織田焔(おだ・ほむら)尾張(おわり)(愛知)を拠点に天下布武(てんかふぶ)の野望を抱く若きリーダー。草薙剣(くさなぎのつるぎ)を奪い、将門の力を信長の霊に融合させようとしている。彼女の炎魔は火縄銃と炎の刀を使い、破壊的な突撃を仕掛けてくるだろう。」


 玲奈が青ざめる。「火縄銃に炎の刀!? 電脳街でそんなの使われたら、街が火事になっちゃうよ!」


 ユウマは逆に目を輝かせる。

「それがバズるんだろ!もちろん、俺たちでアキバの壊滅は止めないとな!視聴者さん(ウィッチャー)、秋葉原の電脳街で炎と刀のバトルとか、最高にロックだぜ!」


 ■秋葉原の炎と雷


 夜の秋葉原は人気が去るのは早い。メインストリートに足を踏み入れると、結界の有無も分からないが普段の賑やかさは影を潜めていた。電気店のネオンサインは不規則に点滅し、街全体がどこか不穏な空気に包まれている。ユウマの胸の紋章がチリチリと疼き、スマホのカメラに激しいノイズが走る。


「うわ、視聴者さん! 秋葉原、マジでヤバい気配! カメラ、ノイズやばいんだけど!? これ、電波系の超常現象だろ!」コメント欄は「アキバが電波に!」「メイドバトル、アツい!」「萌え萌えキュンキュン!」「頑張れユウマ!」で埋め尽くされる。

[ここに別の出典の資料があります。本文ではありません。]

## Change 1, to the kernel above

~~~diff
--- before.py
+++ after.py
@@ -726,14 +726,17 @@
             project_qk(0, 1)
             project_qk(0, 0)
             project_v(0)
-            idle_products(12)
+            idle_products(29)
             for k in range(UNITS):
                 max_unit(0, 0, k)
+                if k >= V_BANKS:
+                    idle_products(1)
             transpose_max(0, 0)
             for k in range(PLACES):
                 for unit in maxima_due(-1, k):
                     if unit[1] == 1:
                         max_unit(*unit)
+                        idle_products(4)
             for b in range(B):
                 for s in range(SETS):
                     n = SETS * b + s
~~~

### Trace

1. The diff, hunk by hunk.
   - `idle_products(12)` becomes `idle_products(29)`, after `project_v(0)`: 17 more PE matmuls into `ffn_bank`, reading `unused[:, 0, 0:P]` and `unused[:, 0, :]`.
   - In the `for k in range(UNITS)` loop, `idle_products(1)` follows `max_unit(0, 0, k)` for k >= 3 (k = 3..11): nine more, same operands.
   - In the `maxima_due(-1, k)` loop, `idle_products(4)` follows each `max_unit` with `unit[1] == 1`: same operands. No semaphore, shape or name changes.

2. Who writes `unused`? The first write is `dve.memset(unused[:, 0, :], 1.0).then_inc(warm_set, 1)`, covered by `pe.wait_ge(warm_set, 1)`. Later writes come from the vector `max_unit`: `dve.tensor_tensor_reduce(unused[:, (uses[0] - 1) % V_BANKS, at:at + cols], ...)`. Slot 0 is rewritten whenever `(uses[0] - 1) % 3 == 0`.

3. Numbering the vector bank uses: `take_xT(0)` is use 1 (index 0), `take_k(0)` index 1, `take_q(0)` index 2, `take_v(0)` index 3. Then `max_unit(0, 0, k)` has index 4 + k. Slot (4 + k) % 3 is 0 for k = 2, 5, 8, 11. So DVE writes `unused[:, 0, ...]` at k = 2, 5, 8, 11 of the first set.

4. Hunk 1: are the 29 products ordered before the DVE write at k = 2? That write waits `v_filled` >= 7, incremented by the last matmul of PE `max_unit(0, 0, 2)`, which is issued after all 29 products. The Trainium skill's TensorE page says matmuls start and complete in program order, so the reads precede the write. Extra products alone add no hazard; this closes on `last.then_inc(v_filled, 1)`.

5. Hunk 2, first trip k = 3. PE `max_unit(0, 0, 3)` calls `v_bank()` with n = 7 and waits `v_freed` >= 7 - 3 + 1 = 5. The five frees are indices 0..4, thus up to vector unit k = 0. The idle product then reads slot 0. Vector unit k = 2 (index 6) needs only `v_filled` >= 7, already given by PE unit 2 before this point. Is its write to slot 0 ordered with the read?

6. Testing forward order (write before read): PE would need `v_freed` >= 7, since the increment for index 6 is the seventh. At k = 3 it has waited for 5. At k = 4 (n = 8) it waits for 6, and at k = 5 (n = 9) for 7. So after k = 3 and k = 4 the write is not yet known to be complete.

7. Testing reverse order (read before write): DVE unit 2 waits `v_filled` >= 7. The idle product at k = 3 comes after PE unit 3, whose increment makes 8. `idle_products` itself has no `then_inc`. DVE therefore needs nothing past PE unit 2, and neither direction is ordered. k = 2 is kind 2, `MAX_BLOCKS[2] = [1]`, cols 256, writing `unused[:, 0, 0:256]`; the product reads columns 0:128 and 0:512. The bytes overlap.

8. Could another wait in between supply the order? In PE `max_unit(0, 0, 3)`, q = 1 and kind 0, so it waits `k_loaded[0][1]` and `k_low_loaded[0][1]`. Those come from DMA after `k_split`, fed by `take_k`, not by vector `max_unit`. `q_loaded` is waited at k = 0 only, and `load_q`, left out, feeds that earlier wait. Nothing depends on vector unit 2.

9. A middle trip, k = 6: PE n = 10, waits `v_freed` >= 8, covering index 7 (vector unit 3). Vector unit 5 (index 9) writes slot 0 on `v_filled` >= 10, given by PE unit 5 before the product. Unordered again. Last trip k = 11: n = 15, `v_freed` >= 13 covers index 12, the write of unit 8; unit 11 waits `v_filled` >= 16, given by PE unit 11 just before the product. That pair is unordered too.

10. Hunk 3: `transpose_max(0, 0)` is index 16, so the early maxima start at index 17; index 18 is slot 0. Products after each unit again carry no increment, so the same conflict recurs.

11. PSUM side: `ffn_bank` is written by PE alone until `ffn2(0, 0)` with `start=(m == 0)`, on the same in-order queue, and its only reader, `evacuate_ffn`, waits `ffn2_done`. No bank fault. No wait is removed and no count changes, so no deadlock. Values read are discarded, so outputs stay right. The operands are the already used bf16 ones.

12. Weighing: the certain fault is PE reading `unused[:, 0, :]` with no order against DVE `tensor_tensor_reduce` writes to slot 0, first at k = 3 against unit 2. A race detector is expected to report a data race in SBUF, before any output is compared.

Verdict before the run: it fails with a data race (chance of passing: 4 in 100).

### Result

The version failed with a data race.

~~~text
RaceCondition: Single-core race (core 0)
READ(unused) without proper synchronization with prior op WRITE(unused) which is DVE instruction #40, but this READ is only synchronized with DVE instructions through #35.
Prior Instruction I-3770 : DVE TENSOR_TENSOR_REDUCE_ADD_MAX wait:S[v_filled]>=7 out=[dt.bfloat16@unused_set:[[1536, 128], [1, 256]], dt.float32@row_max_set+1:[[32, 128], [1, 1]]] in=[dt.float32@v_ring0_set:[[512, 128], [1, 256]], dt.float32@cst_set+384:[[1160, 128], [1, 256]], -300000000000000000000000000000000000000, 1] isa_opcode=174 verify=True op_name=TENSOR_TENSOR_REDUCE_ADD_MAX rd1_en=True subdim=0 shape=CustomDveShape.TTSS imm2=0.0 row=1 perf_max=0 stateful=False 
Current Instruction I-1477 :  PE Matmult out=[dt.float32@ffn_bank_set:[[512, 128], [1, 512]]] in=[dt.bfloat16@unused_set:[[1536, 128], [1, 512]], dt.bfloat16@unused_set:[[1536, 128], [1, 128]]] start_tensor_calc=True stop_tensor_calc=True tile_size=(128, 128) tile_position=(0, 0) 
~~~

 健太のドローンが上空で奇妙な音を立てて旋回する。「ユウマ、電波干渉がひどい! 俺のドローンが制御不能になりそうだ!」


 彩花はノートを広げ、不安げに呟く。「【智】の宝玉は、中央通りにあるらしいけど…こんな電波状態じゃ、場所特定も難しいかも…」


 その瞬間、街のネオンがすべて消え、代わりに赤い閃光が秋葉原の空を走った。熱波がユウマたちを襲い、アスファルトから煙が上がる。星荘(ほしな)が即座にメイド服に変わり、槍を構える。


「来たぞ! ユウマ、カメラと一緒に下がれ! 戦乙女(バトル・メイデン)の戦いだ!」


 赤い閃光の中心から、燃え盛るような赤髪の女性が現れた。黒を基調にしたメイド服には金の甲冑の一部を身につけ、手には火縄銃と炎の刀を持つ。

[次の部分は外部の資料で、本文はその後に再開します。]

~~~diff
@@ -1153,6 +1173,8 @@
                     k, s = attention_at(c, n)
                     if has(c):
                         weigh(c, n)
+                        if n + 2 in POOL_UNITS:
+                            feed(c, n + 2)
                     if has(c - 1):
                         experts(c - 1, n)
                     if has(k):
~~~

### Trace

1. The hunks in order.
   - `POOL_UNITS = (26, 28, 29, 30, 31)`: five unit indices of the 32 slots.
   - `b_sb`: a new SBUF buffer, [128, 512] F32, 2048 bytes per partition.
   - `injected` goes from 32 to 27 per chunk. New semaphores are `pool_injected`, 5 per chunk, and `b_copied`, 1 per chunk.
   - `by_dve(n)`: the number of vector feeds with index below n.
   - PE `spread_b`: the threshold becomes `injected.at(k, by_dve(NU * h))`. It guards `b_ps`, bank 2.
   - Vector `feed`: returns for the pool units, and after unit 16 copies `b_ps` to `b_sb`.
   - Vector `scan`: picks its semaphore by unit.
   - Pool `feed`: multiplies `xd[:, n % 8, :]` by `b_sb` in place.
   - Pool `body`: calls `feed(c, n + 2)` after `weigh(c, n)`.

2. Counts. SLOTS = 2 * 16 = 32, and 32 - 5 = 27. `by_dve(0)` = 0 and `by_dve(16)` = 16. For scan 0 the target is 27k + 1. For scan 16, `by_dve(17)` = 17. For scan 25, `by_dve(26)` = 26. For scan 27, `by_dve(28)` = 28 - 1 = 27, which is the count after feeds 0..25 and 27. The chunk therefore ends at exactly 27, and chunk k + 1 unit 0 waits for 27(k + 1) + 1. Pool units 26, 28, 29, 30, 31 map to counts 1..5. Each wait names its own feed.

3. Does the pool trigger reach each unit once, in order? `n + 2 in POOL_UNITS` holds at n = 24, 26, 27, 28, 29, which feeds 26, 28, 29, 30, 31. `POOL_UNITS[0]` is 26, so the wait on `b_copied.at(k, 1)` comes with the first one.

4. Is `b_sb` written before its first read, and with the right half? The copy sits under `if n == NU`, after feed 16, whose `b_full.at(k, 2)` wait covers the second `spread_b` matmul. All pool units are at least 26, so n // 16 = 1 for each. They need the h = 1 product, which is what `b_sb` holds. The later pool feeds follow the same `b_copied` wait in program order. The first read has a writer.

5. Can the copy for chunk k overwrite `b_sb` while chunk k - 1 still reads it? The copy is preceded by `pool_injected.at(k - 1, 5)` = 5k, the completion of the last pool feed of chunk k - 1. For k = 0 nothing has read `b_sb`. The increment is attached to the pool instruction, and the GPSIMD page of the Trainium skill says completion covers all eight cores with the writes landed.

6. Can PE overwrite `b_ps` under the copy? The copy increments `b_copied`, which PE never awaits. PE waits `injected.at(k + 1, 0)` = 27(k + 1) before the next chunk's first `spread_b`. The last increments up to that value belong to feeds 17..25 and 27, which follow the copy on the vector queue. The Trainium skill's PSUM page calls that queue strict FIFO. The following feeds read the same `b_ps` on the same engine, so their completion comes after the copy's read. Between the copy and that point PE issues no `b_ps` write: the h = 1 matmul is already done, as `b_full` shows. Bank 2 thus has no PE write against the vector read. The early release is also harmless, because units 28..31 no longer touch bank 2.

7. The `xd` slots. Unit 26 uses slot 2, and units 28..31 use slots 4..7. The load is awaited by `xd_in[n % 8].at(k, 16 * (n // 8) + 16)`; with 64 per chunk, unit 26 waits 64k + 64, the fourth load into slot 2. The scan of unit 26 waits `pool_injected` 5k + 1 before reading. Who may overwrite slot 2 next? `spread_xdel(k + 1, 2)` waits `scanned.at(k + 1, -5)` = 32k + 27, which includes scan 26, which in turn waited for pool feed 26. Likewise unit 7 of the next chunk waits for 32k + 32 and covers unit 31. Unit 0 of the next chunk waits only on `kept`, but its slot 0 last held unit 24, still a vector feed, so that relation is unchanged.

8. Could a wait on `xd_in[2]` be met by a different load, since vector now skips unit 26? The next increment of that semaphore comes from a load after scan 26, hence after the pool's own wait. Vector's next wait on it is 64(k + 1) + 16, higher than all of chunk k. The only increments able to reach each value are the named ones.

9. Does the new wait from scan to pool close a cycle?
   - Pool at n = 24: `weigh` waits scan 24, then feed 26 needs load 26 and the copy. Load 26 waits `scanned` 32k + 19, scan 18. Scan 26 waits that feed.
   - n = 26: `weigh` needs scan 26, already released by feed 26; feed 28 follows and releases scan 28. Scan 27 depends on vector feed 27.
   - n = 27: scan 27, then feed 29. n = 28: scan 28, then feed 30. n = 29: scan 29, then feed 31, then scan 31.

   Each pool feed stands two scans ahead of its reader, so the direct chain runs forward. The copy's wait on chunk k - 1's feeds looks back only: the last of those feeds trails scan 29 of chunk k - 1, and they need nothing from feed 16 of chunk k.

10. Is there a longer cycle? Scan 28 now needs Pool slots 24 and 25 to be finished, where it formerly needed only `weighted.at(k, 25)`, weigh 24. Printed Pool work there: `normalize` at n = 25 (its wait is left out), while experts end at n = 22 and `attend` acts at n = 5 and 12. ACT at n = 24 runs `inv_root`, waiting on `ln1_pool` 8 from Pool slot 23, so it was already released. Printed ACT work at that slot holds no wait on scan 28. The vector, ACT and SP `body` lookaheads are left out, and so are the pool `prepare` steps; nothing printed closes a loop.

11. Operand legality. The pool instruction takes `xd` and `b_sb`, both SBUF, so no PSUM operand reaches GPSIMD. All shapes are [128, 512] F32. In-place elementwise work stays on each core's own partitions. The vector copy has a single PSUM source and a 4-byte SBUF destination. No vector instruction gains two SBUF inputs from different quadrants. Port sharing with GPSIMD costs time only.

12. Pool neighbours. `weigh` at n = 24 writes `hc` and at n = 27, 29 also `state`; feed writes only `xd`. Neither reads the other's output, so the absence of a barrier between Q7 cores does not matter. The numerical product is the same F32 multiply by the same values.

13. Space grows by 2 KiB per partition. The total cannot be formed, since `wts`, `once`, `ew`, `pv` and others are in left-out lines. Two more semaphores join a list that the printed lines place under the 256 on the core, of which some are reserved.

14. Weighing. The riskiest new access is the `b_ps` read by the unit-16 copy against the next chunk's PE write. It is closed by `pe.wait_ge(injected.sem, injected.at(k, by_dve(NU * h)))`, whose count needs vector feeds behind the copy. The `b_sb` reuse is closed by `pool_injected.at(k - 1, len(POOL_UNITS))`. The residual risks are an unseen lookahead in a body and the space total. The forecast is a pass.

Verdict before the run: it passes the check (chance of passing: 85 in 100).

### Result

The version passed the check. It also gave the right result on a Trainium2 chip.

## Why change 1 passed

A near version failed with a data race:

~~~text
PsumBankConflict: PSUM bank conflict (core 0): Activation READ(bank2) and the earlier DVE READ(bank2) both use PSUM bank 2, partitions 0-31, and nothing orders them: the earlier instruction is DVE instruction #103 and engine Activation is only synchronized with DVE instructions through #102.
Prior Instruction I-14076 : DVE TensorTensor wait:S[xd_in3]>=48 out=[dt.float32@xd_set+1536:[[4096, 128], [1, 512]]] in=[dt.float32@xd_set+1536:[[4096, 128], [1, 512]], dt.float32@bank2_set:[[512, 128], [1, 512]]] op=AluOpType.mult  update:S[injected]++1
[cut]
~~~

「くわっはっはっは!!…我が名は織田焔! 六天魔王の意思を継ぐ者! 秋葉原の【智】の宝玉は、我が第六天布武がいただく!」

 彼女の背後には、炎を纏った悪魔のような「炎魔」が無数に控えている。

 熱気と迫力…だが、ユウマはちょっとだけ恐怖とは違う印象を持ってしまった…

「ちっちゃくてカワイイ?」

 織田焔は、どうみても身長150cm無さそうだ。体系もお子様体形で威厳をもって話しても、どこかに組めない見た目をしている。

 健太も「も、萌ぇ~」と呆けている…コイツロリだったか…とユウマは気づくが一旦無視する。

 玲奈まで「やだ、可愛い…」といつもなら死ぬ死ぬ言ってるのに…


 星荘(ほしな)が槍を振り、星光が地面を照らす。彼女は恐らく焔の実力を良く知っているのだろう。槍先を向けて隙無い構えで迎撃の体勢をとる。

「織田焔! お前の野望、この池袋の【義】の槍が打ち砕く! 東京は、誰にも渡さない!」


 その時、青い雷光が織田焔と炎魔メイドを打ち据える。


「織田焔! 秋葉原は私の領域だ!【智】の宝玉に手を出すことは許さない!」


 現れたのは、紺色のメイド服に弓を携えた、知的な雰囲気のツインテール女性。弓には雷光が走っている。弓をイメージしたヘアピンが特徴的だ。袖広の衣装は…有名ボーカリストの衣装を彷彿とさせる。

短いスカートから伸びる足にはハイニーソ。


犬山雷道(いぬやま・らいか)! 秋葉原の【智】の宝玉の守護者、只今見参!」


 雷鳴弓を構え、彼女は静かに、しかし確固たる意志を宿した瞳で織田焔を睨む。


 織田焔は高笑いする。「かっはっはっは!!義と智の連携か! 面白い! だが、私の炎の前には無力じゃ! 東京魔法陣は、もはや時代遅れ! 草薙剣の力で、この日本は私が統一する!」


 広場の端に陣取ったユウマはカメラを構え、興奮を隠せない。


「うおおっ! 今回もメイド対メイド! 織田焔、すげえ迫力…しかし、ちょっとカワイイ! でも、星荘(ほしな)雷道(ライカ)さん、応援だぜ! #智の戦乙女 で盛り上がろうぜ、視聴者さん達(ウィッチャーズ)!」


 コメントは「#織田焔萌燃え」「ライカさんカッコイイ!」「ネギは無いのか?!」「メイドさん萌え萌えビーム!!」「アキバこそメイドメッカ」で爆発的に増え、視聴者数は2万5000人を突破する。